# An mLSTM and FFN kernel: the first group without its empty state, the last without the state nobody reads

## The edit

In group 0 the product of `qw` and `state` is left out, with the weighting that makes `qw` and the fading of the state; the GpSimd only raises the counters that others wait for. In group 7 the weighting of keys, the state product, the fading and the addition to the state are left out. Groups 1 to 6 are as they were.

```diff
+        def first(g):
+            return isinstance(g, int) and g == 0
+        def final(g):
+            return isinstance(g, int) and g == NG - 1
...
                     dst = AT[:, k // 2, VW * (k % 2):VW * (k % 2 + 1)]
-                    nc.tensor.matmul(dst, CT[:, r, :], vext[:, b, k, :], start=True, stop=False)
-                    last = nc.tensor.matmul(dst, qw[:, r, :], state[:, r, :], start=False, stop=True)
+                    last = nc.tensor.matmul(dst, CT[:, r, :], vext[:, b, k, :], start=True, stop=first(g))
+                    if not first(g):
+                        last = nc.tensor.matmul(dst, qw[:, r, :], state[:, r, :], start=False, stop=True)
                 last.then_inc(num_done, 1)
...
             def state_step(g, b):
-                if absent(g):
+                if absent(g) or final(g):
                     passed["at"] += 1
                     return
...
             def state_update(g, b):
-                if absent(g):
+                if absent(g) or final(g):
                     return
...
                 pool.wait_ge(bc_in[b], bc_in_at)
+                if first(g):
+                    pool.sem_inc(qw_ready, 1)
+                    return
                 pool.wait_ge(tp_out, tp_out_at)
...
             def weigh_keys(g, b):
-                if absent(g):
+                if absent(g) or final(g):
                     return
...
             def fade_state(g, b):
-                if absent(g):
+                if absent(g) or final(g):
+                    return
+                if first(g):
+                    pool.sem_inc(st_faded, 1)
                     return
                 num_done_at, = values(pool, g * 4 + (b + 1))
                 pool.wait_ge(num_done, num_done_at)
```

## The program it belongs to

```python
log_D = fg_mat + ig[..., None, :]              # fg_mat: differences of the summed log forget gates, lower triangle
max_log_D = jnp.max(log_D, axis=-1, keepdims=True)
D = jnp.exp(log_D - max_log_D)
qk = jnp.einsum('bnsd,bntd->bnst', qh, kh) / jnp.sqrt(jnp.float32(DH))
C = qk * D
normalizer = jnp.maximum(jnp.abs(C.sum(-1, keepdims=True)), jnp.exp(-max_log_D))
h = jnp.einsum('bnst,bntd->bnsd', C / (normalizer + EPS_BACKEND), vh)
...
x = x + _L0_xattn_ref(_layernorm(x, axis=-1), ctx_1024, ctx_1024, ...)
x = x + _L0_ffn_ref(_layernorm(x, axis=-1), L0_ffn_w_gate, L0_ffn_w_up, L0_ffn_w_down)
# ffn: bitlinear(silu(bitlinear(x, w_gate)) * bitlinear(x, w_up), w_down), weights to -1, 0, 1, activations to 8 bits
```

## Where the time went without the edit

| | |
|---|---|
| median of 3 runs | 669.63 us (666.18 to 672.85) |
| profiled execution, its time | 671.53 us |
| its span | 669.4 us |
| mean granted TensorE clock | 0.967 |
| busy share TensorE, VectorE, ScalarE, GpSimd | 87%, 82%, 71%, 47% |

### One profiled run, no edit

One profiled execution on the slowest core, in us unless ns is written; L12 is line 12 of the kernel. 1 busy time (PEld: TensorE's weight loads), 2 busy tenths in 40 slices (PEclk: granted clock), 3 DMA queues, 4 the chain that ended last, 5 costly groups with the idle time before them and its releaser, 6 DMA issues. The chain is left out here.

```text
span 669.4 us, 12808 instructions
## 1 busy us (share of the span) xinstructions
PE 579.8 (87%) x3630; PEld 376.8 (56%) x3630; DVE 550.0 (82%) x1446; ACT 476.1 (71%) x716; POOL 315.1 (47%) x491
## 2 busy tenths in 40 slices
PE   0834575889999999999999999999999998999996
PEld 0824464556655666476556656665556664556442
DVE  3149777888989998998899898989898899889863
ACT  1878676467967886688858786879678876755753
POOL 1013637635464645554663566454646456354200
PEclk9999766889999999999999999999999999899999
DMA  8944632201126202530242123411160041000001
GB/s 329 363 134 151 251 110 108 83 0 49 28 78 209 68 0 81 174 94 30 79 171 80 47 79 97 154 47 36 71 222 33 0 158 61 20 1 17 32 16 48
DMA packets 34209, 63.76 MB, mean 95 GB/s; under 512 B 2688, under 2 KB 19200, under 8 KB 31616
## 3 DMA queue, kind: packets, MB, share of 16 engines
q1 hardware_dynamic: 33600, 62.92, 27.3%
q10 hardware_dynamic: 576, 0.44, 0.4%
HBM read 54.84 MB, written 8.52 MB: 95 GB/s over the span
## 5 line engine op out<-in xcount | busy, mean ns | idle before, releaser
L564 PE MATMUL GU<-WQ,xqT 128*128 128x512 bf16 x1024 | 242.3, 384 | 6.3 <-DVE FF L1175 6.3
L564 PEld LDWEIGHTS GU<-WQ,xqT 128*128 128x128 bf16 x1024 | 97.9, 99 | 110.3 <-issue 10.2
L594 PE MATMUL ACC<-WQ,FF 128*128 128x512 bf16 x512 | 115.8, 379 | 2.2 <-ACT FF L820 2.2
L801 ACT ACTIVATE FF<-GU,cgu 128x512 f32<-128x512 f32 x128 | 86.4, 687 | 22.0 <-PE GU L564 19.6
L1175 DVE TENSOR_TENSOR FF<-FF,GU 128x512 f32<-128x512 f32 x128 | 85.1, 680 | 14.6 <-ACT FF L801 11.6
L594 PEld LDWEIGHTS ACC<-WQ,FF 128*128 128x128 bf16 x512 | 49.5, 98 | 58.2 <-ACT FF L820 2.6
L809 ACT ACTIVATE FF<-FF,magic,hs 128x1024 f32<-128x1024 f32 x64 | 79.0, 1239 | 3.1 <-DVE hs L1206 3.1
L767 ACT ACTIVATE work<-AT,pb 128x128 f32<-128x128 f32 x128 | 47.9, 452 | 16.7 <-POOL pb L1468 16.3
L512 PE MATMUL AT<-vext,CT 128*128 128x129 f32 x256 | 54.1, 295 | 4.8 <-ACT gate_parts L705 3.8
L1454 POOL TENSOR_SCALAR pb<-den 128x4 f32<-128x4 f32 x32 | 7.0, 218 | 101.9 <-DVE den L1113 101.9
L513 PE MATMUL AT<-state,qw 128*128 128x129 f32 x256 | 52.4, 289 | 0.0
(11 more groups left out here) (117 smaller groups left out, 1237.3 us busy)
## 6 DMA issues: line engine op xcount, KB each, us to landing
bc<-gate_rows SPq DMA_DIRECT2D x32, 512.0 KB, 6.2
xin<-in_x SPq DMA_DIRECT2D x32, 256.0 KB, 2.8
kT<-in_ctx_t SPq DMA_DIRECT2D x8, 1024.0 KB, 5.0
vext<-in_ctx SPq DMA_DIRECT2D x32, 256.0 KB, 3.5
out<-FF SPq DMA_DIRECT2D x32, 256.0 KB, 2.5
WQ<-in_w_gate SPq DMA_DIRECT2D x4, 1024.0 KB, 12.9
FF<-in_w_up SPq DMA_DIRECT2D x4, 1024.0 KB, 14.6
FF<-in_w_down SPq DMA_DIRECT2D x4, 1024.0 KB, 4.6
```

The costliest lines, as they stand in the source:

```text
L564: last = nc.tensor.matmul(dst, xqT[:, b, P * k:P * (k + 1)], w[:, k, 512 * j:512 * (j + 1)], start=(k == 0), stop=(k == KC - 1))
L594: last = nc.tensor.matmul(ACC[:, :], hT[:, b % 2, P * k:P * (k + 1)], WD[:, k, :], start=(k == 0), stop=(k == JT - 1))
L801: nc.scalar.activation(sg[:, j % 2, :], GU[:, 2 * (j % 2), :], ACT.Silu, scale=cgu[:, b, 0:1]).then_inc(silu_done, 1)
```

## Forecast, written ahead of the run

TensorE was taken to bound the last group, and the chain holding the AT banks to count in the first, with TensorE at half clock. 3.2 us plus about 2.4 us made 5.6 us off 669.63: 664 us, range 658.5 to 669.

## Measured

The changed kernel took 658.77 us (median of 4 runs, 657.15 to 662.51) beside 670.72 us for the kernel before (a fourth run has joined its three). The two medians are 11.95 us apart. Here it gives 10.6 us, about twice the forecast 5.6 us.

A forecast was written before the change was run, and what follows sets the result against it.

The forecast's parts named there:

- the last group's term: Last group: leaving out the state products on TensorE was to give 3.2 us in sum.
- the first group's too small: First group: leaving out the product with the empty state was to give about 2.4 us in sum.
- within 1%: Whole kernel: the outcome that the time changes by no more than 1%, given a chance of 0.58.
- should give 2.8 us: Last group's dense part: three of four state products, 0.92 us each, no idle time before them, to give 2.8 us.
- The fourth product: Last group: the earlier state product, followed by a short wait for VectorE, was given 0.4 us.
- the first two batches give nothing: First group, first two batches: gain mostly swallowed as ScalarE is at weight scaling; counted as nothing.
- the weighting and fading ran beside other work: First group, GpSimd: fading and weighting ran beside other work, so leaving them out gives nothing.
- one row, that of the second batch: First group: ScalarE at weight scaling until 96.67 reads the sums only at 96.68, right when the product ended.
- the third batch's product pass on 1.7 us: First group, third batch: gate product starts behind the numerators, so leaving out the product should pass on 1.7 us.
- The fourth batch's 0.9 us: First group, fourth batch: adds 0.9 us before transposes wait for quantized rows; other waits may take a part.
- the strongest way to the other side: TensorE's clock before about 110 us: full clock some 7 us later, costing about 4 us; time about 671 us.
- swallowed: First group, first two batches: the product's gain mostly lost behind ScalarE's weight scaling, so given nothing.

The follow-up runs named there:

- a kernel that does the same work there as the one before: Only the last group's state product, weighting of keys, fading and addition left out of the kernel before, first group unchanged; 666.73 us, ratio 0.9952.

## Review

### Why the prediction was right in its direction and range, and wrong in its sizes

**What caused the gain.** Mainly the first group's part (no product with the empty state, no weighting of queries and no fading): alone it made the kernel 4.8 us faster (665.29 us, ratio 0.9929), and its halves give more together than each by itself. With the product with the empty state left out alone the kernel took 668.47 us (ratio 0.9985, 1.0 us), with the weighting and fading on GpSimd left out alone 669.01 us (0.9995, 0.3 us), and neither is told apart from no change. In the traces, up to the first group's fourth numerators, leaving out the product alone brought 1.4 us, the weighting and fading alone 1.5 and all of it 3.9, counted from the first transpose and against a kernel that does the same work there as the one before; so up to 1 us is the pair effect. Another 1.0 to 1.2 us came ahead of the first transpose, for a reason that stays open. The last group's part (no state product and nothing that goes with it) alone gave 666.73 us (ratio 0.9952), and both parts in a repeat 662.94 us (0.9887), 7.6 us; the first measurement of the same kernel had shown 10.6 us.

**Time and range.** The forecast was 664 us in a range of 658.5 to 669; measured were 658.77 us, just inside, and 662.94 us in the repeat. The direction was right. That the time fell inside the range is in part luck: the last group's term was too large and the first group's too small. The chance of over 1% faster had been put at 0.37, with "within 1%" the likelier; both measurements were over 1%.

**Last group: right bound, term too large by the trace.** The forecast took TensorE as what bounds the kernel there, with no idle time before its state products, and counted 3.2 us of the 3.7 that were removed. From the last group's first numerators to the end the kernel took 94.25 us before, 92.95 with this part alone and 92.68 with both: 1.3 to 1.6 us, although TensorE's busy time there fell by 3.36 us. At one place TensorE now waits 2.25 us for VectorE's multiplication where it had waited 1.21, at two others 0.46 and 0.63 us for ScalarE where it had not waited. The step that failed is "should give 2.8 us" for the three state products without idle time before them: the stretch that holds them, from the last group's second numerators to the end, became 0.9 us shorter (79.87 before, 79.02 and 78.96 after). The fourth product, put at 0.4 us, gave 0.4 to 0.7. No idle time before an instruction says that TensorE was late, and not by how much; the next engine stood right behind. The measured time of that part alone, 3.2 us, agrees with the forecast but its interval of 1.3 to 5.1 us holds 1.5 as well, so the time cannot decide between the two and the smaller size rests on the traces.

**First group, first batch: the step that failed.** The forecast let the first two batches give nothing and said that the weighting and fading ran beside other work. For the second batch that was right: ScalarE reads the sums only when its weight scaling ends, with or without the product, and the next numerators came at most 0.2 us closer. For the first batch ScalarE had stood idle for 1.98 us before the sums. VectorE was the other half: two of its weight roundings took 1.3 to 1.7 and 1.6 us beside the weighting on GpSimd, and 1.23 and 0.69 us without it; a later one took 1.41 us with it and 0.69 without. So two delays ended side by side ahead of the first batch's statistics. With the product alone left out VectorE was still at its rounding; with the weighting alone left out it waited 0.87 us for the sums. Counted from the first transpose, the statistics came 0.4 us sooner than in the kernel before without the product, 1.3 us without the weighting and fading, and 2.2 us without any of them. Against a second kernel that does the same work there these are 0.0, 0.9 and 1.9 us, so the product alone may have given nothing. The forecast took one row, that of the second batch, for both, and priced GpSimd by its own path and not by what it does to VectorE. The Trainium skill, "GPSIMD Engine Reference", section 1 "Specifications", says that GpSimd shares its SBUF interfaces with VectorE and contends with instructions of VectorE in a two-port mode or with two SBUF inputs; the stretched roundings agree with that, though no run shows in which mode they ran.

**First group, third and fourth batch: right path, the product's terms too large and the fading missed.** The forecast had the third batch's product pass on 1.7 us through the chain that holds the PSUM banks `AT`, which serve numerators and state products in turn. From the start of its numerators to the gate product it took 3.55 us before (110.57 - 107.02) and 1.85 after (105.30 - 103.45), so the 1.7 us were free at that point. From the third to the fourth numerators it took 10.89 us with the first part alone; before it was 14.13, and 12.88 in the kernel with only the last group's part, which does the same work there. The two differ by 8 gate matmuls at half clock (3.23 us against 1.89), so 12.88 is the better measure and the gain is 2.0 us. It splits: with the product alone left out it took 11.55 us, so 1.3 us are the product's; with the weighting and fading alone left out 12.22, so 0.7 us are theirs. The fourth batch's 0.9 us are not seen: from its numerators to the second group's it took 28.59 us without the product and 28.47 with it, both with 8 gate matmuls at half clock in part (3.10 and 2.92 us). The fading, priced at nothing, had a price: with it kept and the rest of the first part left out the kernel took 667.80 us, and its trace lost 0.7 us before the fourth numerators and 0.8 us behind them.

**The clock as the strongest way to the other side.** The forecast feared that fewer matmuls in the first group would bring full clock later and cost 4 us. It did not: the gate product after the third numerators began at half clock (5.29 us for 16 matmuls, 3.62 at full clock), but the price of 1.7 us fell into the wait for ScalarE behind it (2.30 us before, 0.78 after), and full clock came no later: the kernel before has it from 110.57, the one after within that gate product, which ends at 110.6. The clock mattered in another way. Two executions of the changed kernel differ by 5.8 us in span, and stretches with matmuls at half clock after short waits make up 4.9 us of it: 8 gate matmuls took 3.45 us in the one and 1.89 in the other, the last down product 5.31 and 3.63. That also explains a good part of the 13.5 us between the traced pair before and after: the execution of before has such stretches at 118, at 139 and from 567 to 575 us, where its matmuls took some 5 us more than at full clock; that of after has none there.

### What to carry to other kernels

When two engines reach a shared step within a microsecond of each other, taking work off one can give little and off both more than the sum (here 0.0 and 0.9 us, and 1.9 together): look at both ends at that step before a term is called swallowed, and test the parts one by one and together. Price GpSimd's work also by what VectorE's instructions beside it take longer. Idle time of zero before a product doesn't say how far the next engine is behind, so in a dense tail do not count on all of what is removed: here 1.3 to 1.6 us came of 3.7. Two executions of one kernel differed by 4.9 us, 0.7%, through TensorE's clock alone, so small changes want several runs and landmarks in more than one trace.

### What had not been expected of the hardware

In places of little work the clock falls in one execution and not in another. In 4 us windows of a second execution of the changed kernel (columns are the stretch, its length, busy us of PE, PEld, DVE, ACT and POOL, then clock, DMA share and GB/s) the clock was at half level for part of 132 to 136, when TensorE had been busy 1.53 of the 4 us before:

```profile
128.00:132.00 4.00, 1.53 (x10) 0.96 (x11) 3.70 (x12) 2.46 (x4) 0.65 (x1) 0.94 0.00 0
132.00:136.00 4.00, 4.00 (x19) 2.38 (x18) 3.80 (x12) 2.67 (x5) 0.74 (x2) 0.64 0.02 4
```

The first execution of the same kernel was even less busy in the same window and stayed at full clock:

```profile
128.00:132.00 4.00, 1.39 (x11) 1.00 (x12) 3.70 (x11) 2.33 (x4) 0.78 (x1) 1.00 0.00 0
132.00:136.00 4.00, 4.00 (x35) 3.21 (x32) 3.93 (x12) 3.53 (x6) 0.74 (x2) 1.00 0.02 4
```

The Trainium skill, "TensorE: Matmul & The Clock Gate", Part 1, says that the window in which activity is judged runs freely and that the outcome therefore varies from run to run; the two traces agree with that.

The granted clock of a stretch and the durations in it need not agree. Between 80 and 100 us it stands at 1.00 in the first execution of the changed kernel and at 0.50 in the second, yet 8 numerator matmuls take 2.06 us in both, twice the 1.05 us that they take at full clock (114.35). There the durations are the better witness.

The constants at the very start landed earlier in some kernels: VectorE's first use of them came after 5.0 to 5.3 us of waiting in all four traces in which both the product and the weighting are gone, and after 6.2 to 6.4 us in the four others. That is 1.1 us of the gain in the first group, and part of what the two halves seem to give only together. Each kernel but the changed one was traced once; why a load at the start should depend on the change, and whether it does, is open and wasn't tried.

:::

• _Description of the task_: Take every line from the records that holds "packets" and copy it down.

• _Answer to this problem_:
DMA packets 34209, 63.76 MB, mean 95 GB/s; under 512 B 2688, under 2 KB 19200, under 8 KB 31616
## 3 DMA queue, kind: packets, MB, share of 16 engines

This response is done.